Doctor Who: "The Lost Episode" (Shada)

My DVR is just set to record Who and I noticed this 3 hour entity sitting there having been broadcast on BBC America.

A restored and completed with animation and original voice actors series written by Douglas Adams.

Anyone else catch it?

I saw that last weekend. I like anything Dr. Who.

My DVR caught it as well. Very strange episode and not because of the animation. I think it has to do with Adams being forced into writing something completely different from what he wanted.

Dendarii Dame and I watched it this week - we liked it. It’s nice to see footage of Tom Baker that we haven’t seen before. I’ve read the Gareth Roberts novelization of “Shada” (and also read “Dirk Gently” which used several elements from “Shada” (and “City of Death”")).

Bored the fuck out of me, I gave up after an hour

The pacing was slow compared to what we’re now used to. Still, it’s a good story and Professor Chronotis is a fine addition to the list of characters.

I had seen it before, BTW. The BBC released a videotape of it back in the 90s with Tom Baker describing the missing scenes. Still have the tape somewhere.

I enjoyed seeing Tom Baker and the Professor, but the rest was a mess and I also gave up about 1 hour in.
So why was part of this episode lost?
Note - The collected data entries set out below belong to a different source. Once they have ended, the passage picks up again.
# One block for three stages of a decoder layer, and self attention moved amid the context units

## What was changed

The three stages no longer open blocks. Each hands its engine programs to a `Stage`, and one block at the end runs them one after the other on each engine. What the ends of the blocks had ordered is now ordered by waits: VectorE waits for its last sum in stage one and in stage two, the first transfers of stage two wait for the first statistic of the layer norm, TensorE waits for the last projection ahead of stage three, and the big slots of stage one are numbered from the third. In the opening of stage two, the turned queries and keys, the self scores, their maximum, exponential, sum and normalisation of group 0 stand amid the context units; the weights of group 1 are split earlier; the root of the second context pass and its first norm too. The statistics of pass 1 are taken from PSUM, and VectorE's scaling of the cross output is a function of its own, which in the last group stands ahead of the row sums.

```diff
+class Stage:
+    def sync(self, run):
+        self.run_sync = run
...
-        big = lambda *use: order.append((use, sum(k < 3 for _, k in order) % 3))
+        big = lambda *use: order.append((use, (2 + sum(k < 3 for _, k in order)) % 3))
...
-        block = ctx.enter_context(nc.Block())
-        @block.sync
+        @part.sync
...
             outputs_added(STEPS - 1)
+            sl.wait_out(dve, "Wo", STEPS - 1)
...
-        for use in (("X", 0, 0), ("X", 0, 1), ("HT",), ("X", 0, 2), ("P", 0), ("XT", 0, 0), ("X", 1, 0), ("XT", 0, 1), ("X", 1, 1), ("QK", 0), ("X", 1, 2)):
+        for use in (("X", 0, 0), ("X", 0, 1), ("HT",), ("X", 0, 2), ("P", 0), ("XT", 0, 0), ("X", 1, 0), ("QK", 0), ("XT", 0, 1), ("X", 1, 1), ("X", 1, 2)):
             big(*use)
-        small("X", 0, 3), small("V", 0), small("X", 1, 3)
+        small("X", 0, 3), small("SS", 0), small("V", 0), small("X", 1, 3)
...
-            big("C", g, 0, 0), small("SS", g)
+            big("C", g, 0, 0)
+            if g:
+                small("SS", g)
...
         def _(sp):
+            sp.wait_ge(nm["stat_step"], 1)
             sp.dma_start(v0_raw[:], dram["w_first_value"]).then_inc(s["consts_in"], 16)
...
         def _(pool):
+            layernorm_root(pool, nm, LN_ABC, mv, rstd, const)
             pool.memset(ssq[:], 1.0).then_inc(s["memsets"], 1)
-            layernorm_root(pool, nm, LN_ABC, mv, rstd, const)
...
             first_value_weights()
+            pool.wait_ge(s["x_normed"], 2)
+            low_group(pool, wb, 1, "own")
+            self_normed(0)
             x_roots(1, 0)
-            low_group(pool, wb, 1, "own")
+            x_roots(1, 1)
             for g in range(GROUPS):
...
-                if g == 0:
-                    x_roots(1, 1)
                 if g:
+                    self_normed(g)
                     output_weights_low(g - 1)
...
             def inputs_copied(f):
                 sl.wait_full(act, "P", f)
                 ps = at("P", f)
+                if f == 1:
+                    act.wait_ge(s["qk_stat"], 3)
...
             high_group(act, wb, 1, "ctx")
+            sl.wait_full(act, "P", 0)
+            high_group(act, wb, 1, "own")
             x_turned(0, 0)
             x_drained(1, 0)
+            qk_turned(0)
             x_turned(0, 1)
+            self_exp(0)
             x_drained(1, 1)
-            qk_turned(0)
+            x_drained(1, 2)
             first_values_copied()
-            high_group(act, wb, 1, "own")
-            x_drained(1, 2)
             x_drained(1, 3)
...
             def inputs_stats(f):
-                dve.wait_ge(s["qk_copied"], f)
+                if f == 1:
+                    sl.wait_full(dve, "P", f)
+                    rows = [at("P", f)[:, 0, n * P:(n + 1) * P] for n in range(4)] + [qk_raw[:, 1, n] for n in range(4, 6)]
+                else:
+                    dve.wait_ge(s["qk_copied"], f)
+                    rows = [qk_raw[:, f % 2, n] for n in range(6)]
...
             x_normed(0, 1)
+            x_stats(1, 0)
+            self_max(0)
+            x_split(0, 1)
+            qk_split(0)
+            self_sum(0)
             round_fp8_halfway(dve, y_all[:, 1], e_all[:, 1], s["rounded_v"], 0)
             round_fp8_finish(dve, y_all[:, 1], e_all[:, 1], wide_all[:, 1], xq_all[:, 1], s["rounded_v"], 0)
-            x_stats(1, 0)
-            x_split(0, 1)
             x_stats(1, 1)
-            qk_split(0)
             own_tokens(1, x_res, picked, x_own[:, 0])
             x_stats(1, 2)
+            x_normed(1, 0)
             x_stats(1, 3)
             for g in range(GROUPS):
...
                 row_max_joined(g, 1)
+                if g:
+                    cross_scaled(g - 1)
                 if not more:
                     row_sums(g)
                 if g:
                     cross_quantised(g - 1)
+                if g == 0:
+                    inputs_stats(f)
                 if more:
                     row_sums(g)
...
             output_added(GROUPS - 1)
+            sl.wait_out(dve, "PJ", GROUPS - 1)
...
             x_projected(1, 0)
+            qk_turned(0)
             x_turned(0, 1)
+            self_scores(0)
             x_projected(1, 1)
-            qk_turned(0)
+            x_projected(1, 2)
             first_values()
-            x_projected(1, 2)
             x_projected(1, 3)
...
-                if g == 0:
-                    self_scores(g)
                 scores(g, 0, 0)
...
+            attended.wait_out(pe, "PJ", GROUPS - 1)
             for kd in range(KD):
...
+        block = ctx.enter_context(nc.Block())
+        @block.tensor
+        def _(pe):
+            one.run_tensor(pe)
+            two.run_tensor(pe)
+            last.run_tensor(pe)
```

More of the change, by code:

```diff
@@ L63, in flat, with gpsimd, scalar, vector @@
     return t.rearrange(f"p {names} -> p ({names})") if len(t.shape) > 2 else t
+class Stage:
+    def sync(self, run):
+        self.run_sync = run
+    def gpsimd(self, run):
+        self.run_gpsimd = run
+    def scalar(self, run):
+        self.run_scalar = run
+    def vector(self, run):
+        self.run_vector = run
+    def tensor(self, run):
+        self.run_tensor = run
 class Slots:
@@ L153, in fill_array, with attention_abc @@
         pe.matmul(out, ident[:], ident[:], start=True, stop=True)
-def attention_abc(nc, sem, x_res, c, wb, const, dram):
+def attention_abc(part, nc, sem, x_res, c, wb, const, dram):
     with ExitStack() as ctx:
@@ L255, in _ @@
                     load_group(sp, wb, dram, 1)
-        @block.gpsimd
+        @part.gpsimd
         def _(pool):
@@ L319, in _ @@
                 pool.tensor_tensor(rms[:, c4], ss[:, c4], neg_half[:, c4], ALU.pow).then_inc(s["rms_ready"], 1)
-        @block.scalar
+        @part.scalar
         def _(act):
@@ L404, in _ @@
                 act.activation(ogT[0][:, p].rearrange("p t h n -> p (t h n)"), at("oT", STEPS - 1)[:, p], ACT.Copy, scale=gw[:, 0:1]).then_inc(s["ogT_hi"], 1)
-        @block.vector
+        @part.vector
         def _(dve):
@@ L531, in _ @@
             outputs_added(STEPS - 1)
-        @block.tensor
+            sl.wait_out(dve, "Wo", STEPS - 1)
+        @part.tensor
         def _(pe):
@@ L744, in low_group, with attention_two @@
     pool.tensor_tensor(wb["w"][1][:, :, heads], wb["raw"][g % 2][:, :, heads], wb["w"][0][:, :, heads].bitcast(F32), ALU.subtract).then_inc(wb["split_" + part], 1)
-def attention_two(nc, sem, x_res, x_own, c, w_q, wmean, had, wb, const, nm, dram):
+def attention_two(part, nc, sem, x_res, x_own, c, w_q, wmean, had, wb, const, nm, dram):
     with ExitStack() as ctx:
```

Why did they use such crappy animation to restore it?

a) there was a BBC strike.
b) that is a mystery.

I have an old VHS copy of this episode from the early 90’s where they showed the filmed parts and Tom Baker talks to us to fill in the part that are missing. No animation at all, just Tom Baker standing there talking to us about what’s going on the missing scenes. It’s one of my favorite episodes.

Somehow I missed this new incarnation of Shada. Guess I’ll try to find it online somewhere to check it out.

That, and Douglas Adams was dragging his feet.

It’s the last story in Series 17, for which Adams wanted the Doctor to be the retired badass, not Chronotis. Producer Graham Williams wasn’t having any of this; he wanted to explore how the Time Lords dealt with capital punishment. Williams eventually won out and Adams hastily cobbled together “Shada”.

There was still time to shoot the rest of the story when the strike ended but the BBC was gearing up for Christmas productions by then.

Not only that, but the episode “The Five Doctors” used footage from this episode to represent Tom Baker when he declined to appear in the episode.

I had seen “The Five Doctors” numerous times before I got my copy of “Shada”. The first time watching it, I was like, “Omg! Now I know where that footage is from.”

I loved that at the beginning of the episode there was a countdown clock using Roman numerals – and it ended at 0.

They made a three hour episode, in the 70s?

I would guess that it’s probably supposed to be two hours and ends up boring mostly because they’ve decided to throw everything in rather than edit properly, to get it down to the two hours it should be.

In six parts. :wink:

Troughton had a 10-part story in '69.

Wow, that’s more episodes than Sherlock!

I guess the UK was ahead of the game on non-episodic TV. Strange that nu-Who barely even does two-parters.

Non-episodic? Telling a single story over a number of instalments is the definition of episodic.

That’s how Doctor Who worked from the very beginning in 1963: each season consisted of a number of stories, each one serialised across a number of (originally) 25-minute episodes.

And apparently, they used that fact to justify an 8th doctor version of “Shada” - because (in-universe) the adventure of the Five Doctors took the 4th Doctor out of the Shada story, the 8th doctor needed to complete the adventure.

And in the US, PBS stations would show the 25-minute installments on a daily basis, or show entire stories in “movie format.”

Actually we first got the 3rd Doctor on a local independent station WOR channel 9 NYC. They would show 2 episodes at a time (1 hour broadcast). Then PBS picked up the 4th Doctor and would show 2 hours Sunday morning I believe.

I never got into the 3rd Doctor, but the 4th Doctor had me watching for maybe 4 years. Mostly Leela years. I had barely remembered Sarah Jane and didn’t remember Romana.

It was a six-part episode, which were standard: the Tom Baker years usually ran a season of five Four-episode serials and on with six episodes (usually at the end of the season). Since they were made up of half-hour shows, the number of episodes didn’t matter.

A six episode show has a running time of about 2 1/2 hours.